Dataset excerpts
________

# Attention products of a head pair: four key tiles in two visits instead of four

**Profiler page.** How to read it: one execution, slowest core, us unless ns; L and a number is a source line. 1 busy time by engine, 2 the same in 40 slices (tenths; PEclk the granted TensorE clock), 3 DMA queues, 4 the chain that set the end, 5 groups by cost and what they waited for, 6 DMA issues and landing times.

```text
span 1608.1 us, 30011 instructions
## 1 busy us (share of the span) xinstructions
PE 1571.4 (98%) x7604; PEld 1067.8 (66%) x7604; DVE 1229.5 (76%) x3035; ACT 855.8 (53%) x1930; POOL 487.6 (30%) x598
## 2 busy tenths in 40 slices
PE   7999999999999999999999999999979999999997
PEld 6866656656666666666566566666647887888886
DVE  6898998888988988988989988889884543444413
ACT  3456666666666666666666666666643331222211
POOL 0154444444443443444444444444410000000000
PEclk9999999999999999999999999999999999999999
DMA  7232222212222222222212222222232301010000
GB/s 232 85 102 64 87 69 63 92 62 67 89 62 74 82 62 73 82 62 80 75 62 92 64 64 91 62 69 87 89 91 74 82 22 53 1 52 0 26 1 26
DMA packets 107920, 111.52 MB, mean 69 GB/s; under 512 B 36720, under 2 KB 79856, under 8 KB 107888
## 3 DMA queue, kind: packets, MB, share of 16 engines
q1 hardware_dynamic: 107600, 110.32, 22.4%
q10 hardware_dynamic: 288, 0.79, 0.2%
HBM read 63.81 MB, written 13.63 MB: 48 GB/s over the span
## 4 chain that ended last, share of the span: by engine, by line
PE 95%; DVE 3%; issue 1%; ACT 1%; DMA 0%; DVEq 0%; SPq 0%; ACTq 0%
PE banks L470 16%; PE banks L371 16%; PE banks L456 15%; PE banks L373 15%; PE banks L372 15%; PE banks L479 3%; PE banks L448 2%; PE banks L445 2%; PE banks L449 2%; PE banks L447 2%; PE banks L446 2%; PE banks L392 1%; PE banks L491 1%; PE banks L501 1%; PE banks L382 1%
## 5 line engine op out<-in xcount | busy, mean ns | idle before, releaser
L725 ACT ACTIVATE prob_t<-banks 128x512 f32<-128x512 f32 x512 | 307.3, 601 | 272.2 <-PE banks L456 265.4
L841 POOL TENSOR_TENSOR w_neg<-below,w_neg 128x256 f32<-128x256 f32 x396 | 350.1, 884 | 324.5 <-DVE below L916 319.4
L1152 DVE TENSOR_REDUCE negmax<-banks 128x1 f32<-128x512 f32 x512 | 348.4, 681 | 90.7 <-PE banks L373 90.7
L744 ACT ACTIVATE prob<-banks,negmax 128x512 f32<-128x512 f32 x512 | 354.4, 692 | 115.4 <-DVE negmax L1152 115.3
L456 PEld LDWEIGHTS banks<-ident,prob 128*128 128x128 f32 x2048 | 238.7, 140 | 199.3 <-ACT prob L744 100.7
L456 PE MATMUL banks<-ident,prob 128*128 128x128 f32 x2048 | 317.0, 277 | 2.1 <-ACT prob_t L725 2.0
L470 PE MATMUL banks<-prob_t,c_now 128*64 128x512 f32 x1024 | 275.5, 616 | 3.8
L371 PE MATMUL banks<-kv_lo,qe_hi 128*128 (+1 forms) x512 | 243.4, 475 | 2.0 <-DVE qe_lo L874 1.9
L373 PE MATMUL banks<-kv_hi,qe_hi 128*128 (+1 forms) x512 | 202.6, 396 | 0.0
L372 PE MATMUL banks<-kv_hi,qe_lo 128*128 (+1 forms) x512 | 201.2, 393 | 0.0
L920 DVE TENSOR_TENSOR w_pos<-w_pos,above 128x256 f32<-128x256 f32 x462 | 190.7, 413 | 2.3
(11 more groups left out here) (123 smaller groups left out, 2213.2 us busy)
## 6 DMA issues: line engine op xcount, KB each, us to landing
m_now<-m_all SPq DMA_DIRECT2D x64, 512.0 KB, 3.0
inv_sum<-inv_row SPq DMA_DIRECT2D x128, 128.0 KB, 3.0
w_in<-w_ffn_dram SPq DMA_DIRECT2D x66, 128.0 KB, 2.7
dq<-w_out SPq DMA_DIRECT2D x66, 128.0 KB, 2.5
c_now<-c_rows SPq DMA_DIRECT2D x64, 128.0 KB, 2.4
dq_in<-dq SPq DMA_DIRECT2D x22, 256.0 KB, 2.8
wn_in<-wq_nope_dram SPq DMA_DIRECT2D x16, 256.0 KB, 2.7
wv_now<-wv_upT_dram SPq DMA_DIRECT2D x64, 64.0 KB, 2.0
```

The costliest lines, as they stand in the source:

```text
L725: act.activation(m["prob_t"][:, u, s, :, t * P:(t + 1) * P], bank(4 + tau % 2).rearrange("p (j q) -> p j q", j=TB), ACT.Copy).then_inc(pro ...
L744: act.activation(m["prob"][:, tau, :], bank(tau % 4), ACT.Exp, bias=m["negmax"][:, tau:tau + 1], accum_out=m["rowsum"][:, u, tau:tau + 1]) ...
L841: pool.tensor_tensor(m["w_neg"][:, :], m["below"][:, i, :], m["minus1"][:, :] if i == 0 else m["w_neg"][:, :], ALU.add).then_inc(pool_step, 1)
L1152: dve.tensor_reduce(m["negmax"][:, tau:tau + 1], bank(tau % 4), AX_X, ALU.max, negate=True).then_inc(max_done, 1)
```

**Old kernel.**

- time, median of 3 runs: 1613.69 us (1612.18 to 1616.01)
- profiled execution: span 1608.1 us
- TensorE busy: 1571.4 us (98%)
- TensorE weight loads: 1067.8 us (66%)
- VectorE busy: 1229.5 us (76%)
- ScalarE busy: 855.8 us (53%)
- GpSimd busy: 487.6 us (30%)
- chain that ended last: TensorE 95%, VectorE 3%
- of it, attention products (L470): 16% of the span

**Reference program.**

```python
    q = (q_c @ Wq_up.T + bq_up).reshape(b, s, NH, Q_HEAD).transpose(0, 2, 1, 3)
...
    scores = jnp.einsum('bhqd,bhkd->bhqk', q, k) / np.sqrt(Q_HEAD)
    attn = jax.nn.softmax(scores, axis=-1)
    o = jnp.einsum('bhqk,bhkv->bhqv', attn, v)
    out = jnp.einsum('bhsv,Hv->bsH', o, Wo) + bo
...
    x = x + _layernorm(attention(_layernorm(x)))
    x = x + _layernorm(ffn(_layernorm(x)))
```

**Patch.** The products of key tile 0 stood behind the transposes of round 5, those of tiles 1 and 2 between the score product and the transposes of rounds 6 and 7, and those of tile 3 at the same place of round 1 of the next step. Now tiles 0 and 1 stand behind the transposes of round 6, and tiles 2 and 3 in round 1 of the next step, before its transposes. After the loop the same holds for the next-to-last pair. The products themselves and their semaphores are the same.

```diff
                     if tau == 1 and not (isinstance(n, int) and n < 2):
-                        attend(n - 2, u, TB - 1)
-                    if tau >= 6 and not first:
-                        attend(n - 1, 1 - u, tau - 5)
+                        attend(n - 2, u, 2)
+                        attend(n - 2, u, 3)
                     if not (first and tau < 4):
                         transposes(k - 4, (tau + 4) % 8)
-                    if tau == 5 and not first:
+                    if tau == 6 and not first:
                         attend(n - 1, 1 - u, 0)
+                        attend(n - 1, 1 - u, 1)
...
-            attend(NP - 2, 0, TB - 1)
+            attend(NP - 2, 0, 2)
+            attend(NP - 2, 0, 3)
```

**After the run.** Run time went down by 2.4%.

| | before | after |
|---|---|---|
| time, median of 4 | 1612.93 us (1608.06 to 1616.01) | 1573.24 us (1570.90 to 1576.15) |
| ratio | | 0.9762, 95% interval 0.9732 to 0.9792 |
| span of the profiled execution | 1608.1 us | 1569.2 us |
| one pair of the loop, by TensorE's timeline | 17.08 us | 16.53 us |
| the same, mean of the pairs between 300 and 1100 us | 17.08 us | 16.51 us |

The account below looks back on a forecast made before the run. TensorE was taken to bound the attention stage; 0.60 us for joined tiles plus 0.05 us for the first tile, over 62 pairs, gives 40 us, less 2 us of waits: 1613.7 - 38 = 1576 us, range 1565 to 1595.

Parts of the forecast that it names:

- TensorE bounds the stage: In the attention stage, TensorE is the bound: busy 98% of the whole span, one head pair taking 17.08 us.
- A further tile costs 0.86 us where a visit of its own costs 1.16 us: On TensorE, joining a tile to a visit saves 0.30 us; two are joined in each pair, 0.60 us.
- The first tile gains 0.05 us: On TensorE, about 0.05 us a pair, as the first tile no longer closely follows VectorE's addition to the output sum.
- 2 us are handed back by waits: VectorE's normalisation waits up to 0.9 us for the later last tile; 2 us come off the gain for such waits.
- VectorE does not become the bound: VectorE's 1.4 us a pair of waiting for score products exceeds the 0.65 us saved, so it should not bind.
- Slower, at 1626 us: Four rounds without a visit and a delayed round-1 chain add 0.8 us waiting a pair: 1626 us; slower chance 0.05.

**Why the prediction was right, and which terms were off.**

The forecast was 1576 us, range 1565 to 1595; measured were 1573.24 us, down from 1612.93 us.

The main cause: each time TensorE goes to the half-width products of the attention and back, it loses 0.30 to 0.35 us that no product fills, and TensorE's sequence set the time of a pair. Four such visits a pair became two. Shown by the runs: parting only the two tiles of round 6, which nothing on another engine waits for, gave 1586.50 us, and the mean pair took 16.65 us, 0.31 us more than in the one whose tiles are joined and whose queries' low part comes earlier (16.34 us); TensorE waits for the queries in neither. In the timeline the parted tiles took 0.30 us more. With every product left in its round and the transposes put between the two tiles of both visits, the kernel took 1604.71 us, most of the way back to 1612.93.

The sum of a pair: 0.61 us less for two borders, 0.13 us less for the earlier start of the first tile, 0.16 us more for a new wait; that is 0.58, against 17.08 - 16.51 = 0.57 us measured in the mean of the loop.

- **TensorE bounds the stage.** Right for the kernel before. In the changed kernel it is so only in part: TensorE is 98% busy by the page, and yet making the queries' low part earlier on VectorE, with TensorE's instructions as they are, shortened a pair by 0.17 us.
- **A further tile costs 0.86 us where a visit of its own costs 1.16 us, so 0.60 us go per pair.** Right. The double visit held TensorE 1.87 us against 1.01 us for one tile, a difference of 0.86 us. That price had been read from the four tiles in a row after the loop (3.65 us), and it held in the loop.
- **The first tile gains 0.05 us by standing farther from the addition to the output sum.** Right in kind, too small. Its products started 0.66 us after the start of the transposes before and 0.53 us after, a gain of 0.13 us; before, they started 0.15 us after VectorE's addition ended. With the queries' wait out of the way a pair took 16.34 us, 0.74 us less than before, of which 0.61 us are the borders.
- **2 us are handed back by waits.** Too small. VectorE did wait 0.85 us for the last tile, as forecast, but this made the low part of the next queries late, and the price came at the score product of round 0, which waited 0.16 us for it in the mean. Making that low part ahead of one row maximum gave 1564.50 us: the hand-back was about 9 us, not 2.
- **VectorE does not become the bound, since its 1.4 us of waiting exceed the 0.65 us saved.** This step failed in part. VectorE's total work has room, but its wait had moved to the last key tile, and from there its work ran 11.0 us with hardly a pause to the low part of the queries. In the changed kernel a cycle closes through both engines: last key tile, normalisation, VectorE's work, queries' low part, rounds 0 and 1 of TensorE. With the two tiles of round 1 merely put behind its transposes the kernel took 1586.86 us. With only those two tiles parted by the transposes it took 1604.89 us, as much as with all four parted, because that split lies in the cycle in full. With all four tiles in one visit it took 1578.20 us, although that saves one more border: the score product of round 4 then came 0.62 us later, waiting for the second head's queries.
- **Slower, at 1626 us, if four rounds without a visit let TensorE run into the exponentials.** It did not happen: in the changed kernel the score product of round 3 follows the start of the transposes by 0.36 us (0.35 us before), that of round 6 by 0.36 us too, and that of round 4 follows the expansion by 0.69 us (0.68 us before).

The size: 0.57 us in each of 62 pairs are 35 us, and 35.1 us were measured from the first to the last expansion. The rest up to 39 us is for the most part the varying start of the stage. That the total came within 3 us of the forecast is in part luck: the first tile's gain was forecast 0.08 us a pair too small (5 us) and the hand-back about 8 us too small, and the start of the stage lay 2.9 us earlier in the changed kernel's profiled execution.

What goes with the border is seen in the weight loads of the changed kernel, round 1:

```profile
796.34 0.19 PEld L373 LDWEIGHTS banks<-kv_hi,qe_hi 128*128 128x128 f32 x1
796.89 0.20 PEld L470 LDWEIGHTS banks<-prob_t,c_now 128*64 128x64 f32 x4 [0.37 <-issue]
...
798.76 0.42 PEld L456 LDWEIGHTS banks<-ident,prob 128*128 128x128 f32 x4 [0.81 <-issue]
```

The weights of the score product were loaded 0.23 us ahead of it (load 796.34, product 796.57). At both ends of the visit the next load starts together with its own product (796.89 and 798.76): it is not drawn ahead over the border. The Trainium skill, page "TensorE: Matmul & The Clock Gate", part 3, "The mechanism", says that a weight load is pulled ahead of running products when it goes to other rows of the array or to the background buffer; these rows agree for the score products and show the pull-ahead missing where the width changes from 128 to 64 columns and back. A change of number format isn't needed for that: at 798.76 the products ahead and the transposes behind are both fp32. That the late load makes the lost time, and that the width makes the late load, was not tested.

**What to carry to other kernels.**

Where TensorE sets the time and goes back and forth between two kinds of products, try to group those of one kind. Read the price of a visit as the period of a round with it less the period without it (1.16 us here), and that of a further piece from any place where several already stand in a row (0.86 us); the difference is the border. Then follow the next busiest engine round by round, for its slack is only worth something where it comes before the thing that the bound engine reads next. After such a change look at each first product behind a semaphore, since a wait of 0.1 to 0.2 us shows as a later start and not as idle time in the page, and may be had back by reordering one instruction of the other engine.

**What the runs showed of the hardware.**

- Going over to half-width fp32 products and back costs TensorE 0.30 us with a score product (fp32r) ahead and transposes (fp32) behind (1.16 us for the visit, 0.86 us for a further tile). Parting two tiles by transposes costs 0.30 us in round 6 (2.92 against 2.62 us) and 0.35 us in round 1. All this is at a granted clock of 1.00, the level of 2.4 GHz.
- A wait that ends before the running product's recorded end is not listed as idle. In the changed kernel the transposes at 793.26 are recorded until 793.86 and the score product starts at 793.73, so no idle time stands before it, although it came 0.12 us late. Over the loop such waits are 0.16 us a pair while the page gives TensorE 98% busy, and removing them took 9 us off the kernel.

________

**Exercise**. Your answer should consist solely of the lines above from the line with "- A further" to the line with "- The first", both included, reproduced exactly.

**The completed task**.
- A further tile costs 0.86 us where a visit of its own costs 1.16 us: On TensorE, joining a tile to a visit saves 0.30 us; two are joined in each pair, 0.60 us.
- The first tile gains 0.05 us: On TensorE, about 0.05 us a pair, as the first tile no longer closely follows VectorE's addition to the output sum.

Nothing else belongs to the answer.